Два прилагательных уже с первых страниц так и просятся на кончик пера: зыбкий и чрезмерный. Я уже употреблял их. И это произошло отнюдь не случайно и отнюдь не из-за преступного недосмотра. Чрезмерность эффекта присутствия, как бы заставляя застыть некие предметы и оставляя их в подвешенном состоянии (этот снег, что падает сейчас, неподвижен, он словно застыл и завис над зимним пейзажем, который я вижу из моего окна, представляет собой стоп-кадр, чистый экран, белую страницу), не имеет на самом деле ничего равного в своей ничтожной и смехотворной точности, кроме зыбкости связей, объединяющих картины и образы между собой — образы странствующих рыцарей или затонувших кораблей, — связей, как бы придающих этим картинам и образам возможные значения, впрочем, постоянно подвергающиеся сомнению и отвергаемые, ибо они похожи на хлопья пены, что выносит на берег волна, затем приподнимает на мгновение и грозит тотчас поглотить, столь они хрупки, мимолетны, ненадежны и зависят от прихотливой игры случая.

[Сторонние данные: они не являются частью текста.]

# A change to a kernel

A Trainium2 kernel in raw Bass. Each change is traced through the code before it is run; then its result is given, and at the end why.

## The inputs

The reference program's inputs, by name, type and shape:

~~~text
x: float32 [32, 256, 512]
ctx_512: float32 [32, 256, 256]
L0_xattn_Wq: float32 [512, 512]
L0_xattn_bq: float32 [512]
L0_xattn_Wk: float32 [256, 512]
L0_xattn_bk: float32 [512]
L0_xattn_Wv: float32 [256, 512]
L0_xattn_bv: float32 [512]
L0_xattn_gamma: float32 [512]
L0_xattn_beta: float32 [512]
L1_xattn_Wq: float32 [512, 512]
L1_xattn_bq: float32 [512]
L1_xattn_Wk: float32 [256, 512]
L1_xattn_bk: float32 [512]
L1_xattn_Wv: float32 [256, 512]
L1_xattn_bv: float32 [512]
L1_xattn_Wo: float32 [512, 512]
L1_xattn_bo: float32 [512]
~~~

Итак, снова Черный дом, после настоящего «потопа» из мокрого, полу-растаявшего снега. Небо сейчас очень переменчиво, облака быстро несутся с запада на восток, и само небо будто расколото, разбито на куски и осколки: темные, очень темные тучи со свинцовым отблеском чередуются с более светлыми, сероватыми разрывами, по краям озаренными золотистым сиянием.
Под этим светом промокшего и продрогшего предвесенья все предметы открывающейся моему взору картины поблескивают как-то уж слишком ярко, чересчур, что кажется даже подозрительным: порыжевшие прошлогодние листья, почти еще не поврежденные, с четкими контурами, образующие плотный мокрый ковер на земле по обе стороны от центральной аллеи, еще более раскисшей и превратившейся в лужу жидкой грязи, где оставили свои почти волшебные отпечатки копыта лошадей; замерзшие капельки, превращенные в хрустальные подвески на стеблях кое-где уцелевших злаков, иссушенных зимой и согнутых в дугу, и, наконец, над всем и вся — голые, воздетые вверх ветви огромных старых буков, стоящих сейчас как раз против света, так что каждая чернильно-черная ветвь этой сложной запутанной системы не теряется, а выделяется особо.
Там, в глубине, мрачный фасад большого дома кажется еще более темным, он буквально размок от потоков воды, придающей влажному граниту угольно-черный цвет, отчего еще отчетливее выделяются высокие окна с мелкими стеклами на втором этаже, эти подобия разбитых зеркал, чьи грубоватые толстые стекла отражают блики, отбрасываемые изменчивыми, лохматыми тучами, и сами посылают им свои собственные. Отчасти это похоже на то, как если бы «кони бледные» нападали, а белые кони улетали в поднебесье, переворачивались там множество раз и распадались, рассыпались в прах, вернее, в дым. Но внезапно, во время краткого интервала между двумя просветами, небо перестает отражаться в оконных стеклах и уступает место тому, что находится за стеклом, то есть в глубине комнаты; и в окне появляется лицо мужчины — тонкие усики, нос с горбинкой, глубоко посаженные глаза, — в котором припозднившийся гость без труда, несмотря на приличное расстояние и искаженные оконным переплетом черты, узнает суровые, строгие, даже жесткие черты Анри де Коринта, застывшего у окна и словно подстерегающего кого-то или настороженно ожидающего чего-то.